Weigel

All Hail Ken Cuccinelli

RICHMOND, VA - NOVEMBER 03: Republican Attorney General-elect of Virginia Ken Cuccinelli holds up a broom to represent a clean sweep, during a victory party for Governor-elect Bob McDonnell of Virginia on November 3, 2009 in Richmond, Virginia. McDonnell beat out Democratic challenger Creigh Deeds in Virginia’s gubernatorial race today. (Photo by Mark Wilson/Getty Images) Photo by Mark Wilson/Getty Images

Mike Huckabee’s candidate-friendly Republican presidential forum didn’t make a ton of news. It wasn’t supposed to. The candidates who showed up on Saturday night were told not to attack their rivals. No zingers; just some insight into which candidates do and do not know what they’re talking about when state attorneys general follow up.

If you missed it (on Saturday night? What else could you have been doing?), Virginia AG Ken Cuccinelli was clearly the sharpest and most perceptive questioner. Easy to explain why: He was consistent. He had six Republicans telling him they revered the Constitution, then telling him various ways they would use the executive branch the way Tim Tebow uses football – to change the world for the better. Not so, said Cuccinelli. One, they were flawed people. Two, they would have to explain why the executive had a role in what they were doing. Take this exchange with Gingrich.

CUCCINELLI: What will you do as a president to structure your administration to filter out what I would consider to be the nonconservative, nonlimited government ideas that you produce, and to stick to a government that focuses on limiting the federal government, shrinking it, shrinking its power and its spending? How will you do that within your administration?

GINGRICH: Well, first of all, in my – in my active role in the Congress I helped both with Ronald Reagan in the ‘80s, and I helped as Speaker of the House to shrink the federal government. We turned around the fiscal projections…

CUCCINELLI: I’m asking as president, what are you going to do in your…

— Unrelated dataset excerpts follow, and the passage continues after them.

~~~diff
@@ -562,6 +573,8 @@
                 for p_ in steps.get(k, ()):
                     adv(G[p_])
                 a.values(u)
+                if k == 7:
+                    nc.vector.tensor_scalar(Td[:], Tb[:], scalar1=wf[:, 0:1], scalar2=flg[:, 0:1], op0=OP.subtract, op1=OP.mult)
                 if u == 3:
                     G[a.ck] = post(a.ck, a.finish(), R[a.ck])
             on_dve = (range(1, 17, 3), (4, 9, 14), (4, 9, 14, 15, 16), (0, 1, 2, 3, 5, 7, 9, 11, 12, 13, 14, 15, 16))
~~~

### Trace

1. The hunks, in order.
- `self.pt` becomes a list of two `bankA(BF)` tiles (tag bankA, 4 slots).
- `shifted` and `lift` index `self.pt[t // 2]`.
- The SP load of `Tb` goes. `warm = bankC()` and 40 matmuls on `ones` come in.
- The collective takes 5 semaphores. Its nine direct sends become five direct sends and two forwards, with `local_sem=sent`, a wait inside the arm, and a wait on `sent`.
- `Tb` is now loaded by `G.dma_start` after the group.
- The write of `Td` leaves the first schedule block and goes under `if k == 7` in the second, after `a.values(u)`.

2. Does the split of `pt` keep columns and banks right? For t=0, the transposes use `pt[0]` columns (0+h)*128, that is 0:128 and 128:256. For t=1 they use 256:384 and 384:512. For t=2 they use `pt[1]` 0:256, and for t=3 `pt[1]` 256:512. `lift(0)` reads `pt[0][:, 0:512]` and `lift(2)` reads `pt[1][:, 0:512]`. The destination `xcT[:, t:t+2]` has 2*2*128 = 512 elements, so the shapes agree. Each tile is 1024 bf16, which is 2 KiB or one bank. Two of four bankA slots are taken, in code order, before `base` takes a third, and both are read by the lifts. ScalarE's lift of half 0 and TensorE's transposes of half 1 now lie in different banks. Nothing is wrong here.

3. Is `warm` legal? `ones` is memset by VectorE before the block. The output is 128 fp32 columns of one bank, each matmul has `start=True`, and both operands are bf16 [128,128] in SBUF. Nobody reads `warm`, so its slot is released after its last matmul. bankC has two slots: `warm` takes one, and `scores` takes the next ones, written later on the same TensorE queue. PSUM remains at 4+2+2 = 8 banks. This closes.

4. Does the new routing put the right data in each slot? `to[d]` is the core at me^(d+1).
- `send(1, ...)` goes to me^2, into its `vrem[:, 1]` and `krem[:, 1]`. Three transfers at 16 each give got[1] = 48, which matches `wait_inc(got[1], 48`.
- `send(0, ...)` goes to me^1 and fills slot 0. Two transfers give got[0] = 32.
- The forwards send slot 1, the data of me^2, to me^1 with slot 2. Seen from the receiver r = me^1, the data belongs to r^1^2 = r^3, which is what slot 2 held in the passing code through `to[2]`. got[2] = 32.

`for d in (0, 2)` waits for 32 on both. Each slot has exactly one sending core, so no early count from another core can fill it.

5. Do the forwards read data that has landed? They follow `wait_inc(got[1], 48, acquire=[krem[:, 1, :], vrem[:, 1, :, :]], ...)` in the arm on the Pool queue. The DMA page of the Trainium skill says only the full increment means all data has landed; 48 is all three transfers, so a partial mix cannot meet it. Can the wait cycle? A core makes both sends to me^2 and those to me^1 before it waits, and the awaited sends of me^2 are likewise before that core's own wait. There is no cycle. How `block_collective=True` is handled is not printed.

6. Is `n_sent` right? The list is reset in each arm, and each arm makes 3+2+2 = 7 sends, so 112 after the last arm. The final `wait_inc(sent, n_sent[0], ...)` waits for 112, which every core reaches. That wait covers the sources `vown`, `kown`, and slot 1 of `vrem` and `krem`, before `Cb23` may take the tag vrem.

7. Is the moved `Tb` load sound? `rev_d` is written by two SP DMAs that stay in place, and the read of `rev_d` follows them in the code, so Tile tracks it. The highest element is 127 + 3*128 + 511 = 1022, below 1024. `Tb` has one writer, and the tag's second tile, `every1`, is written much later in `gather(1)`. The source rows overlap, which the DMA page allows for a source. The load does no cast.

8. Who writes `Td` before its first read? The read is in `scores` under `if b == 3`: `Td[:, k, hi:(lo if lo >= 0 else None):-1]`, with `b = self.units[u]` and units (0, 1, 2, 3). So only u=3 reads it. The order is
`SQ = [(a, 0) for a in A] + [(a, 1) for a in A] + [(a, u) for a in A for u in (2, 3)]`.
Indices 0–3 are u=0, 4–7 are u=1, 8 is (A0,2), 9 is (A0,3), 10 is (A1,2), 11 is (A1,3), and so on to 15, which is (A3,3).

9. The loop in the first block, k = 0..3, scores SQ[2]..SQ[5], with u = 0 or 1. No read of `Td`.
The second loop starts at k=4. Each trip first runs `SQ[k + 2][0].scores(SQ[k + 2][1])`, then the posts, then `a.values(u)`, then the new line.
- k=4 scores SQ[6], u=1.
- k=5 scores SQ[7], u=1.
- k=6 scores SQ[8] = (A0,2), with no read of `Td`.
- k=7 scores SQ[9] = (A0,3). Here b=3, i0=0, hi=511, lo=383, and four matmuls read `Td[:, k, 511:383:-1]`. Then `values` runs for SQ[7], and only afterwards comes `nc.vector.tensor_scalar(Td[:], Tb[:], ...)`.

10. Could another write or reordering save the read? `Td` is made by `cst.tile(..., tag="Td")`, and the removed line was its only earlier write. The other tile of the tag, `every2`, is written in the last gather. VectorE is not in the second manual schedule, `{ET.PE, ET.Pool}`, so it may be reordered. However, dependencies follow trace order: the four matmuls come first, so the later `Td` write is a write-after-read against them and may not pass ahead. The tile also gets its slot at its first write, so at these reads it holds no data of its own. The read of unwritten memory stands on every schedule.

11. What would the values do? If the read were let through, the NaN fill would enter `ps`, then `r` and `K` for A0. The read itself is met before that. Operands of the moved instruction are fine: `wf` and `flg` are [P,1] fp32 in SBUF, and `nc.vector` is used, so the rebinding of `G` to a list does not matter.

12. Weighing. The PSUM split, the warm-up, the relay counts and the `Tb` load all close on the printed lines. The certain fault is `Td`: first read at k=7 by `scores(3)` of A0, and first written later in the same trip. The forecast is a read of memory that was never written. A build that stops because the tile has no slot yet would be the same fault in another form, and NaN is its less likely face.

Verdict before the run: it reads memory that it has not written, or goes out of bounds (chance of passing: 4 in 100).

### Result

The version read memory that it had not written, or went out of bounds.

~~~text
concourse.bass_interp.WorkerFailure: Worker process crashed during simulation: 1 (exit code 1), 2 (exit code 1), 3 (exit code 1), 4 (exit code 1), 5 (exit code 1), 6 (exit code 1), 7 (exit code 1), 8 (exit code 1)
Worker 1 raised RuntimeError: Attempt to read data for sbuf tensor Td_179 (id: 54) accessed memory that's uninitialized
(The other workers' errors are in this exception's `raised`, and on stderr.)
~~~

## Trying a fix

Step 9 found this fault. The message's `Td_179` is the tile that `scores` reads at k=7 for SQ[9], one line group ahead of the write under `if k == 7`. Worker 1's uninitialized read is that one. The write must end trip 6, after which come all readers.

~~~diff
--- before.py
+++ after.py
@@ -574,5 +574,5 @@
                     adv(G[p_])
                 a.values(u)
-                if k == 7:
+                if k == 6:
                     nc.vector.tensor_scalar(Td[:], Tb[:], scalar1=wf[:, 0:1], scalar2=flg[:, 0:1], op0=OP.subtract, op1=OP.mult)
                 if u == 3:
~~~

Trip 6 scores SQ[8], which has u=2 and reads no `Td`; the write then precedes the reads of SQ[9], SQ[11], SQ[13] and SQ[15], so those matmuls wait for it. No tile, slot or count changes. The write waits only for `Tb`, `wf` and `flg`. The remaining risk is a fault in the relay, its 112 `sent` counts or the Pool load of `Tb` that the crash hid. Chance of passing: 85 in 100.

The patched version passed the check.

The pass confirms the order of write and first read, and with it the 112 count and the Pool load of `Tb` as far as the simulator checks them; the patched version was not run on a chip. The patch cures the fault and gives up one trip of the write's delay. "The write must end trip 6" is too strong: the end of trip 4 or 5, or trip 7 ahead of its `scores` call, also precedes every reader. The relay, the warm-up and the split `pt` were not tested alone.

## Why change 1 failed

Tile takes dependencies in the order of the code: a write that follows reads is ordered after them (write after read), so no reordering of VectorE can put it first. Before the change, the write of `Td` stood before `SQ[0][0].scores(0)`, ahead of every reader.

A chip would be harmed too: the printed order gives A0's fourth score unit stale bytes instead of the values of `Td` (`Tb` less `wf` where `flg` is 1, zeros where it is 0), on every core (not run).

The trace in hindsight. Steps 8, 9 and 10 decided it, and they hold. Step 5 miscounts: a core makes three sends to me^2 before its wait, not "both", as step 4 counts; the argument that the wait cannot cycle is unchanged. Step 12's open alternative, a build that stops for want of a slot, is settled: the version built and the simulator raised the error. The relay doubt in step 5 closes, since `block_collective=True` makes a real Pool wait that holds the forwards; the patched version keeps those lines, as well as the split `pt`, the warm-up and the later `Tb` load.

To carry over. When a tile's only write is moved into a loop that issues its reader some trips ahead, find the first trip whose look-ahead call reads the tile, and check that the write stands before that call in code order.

GINGRICH: Well, but it’s going to start with the notion – and I have actually done this before. So you have some reason to believe that I could get to a balanced budget because I have gotten to a balanced budget. You have some reason to believe I would control spending because I have controlled spending before. We have, as part of our contract with America at newt.org, a training program as part of appointing presidential appointees, for the very reason you’re suggesting. You cannot get the scale of change we want – and you can’t get the scale of change the Tea Parties want by just appointing good people who have no understanding of the fight they’re about to be in, and have no understanding of how difficult and hard Washington is. And I think we have to have a very clearly philosophically driven program that says this is where this administration’s going. And, by the way, not just the administration, you also have to apply pressure to the House and Senate, because under our Constitution, unless you have them moving with you, what you’re going to get is very…

Gingrich didn’t really answer; the answer was that he was better than Cuccinelli was allowing. But Gingrich came off better than Michele Bachmann, who said that the worst SCOTUS decision of the last half-century, excluding Roe, was Kelo. It was Huckabee who dug in, there.

HUCKABEE: What would you from the federal government’s perspective to protect private property?

BACHMANN: Well I, the, the federal government needs to stand up in terms of legislation and also from the legal perspective. If there’s, if there’s a case that goes before the court, they need to follow the constitution and they also need to have reference with the declaration of independence because that’s part of our government that we uphold private property rights. That hasn’t happened a lot in recent years but it must.

Somebody, please: Explain what she is saying there. There’s an extent to which “Tea Party constitutionalism” is strict constructionism, and a degree to which it’s a patina for things conservatives want to do. This forum was a pretty good acid test to suss out which was which.